【7月30日 AFP】公開が待ち望まれていた英国議会の報告書が21日に公開されたが、国内の分断を招いた2016年の英国の欧州連合(EU)離脱(ブレグジット、Brexit)に関する国民投票を含め、同国の政治にロシアが干渉しているとの疑惑は確認できなかった。

 だが、ロシア富裕層が英社会の上層において、いかに不可欠な存在となっているかは明らかになった。この中には、ウラジーミル・プーチン(Vladimir Putin)ロシア大統領と親交の深い人物も含まれている。
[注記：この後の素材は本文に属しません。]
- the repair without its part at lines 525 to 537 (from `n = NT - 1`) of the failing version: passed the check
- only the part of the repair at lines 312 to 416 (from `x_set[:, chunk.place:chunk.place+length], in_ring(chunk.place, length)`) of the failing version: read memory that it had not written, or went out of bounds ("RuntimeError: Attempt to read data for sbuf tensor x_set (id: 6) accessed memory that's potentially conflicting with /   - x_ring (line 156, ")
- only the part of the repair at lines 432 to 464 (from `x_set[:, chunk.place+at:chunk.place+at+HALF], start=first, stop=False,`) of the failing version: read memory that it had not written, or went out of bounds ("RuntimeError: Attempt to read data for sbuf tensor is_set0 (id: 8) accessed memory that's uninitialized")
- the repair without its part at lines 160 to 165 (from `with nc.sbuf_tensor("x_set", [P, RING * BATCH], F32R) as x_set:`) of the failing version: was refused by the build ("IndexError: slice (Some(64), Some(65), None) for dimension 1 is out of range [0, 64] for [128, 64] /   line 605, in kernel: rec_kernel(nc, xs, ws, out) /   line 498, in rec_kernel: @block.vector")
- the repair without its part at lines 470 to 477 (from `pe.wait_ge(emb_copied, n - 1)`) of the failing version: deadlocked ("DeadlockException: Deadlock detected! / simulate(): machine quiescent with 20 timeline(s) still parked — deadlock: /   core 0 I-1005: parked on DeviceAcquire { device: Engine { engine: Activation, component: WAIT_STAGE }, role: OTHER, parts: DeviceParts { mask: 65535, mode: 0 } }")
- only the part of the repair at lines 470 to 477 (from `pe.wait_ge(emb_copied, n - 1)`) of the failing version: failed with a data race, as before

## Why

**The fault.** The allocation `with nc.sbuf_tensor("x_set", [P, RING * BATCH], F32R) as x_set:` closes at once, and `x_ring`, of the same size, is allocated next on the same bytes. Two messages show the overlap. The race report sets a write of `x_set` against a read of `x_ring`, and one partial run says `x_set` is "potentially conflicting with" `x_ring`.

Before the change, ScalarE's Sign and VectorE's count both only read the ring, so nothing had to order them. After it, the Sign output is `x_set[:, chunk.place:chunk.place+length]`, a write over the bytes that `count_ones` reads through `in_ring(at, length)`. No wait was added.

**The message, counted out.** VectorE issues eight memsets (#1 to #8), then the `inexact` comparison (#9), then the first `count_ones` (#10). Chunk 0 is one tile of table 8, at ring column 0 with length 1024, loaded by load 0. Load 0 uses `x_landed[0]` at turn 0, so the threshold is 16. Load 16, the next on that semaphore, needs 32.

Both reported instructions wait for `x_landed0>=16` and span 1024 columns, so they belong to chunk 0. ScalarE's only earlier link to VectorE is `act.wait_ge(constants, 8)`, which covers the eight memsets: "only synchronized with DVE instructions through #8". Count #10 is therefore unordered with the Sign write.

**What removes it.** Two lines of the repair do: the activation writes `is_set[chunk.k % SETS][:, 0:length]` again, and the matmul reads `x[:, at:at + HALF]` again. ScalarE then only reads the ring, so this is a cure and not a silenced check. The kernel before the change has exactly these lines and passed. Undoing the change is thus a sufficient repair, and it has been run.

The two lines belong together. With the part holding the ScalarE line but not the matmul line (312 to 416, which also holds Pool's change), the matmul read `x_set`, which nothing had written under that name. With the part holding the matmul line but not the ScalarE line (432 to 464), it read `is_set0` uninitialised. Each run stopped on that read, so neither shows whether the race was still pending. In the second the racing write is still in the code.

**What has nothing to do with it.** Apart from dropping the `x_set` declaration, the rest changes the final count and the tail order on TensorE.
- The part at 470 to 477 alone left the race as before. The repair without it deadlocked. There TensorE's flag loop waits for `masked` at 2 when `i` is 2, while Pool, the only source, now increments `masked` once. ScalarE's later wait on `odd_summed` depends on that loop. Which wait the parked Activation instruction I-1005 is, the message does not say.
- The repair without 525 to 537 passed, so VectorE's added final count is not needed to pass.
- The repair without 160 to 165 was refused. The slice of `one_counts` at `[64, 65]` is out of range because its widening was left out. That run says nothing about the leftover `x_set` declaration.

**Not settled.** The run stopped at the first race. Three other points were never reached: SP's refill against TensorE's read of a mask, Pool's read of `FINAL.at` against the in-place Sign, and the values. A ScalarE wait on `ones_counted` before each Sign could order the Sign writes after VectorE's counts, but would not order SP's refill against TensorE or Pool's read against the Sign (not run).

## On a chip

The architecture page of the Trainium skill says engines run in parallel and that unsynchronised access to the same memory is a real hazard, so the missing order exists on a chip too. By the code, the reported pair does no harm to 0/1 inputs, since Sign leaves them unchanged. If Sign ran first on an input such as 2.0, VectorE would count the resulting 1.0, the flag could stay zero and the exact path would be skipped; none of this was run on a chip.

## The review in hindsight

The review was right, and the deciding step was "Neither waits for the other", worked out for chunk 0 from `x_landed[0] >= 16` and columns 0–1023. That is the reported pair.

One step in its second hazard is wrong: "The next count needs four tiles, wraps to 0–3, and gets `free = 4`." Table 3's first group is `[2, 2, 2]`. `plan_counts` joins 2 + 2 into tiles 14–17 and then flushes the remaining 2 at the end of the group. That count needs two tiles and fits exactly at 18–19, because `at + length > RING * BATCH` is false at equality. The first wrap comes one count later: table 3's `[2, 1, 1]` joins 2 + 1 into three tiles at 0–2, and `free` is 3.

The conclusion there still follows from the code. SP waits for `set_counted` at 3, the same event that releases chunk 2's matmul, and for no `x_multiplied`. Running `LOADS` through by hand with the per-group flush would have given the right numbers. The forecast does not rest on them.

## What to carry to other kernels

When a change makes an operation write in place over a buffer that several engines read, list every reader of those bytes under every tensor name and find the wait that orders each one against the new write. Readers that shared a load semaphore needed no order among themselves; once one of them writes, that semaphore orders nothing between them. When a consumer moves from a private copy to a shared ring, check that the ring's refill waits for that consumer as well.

 反汚職を訴える活動家らは長年、英国と英金融機関が世界中の資金洗浄(マネーロンダリング)に利用されていると非難してきた。

 独立系反汚職団体「トランスペアレンシー・インターナショナルUK(Transparency International UK)」の調査員、ベン・カウドック(Ben Cowdock)氏はAFPの取材に対し、首都ロンドンの高級不動産にロシアから不審な資金がつぎ込まれており、その額は10億ポンド(約1360億円)に上ると話した。このためロンドンは「ロンドングラード(Londongrad)」と呼ばれているという。

 報告書をまとめた議会の情報安全保障委員会(ISC)は、ボリス・ジョンソン(Boris Johnson)現政権を含む歴代政権が、これらの資金源を深く追求することを「積極的に避けてきた」と指摘している。

 またISCは、与党・保守党を筆頭に複数の政党に多額の寄付をし、PR会社や法律事務所を使って党幹部らとの接触機会を得ていたと強調した。

 ISCは報告書で、「英国に対するロシアの影響は『新常態』となっている」「プーチン氏と密接なかかわりがあるロシア人の多くが、富豪であるがゆえに受け入れられ、英実業界や社交界に深く溶け込んでいる」としている。

 保守党とロシア人のつながりに関する疑惑も再浮上している。英高級紙タイムズ(Times)は先週、同党の議員14人がロシアとつながりのある複数の人物から政治資金を受け取っていたと報じた。

 記事によるとこの中には、16万ポンド(約2200万円)の寄付をした、夫がプーチン政権で副大臣を務めた経験があるリュボーフィ・チェルヌーヒン(Lubov Chernukhin)氏が含まれており、同氏はジョンソン氏やデービッド・キャメロン(David Cameron)元首相とテニスをしたこともあるという。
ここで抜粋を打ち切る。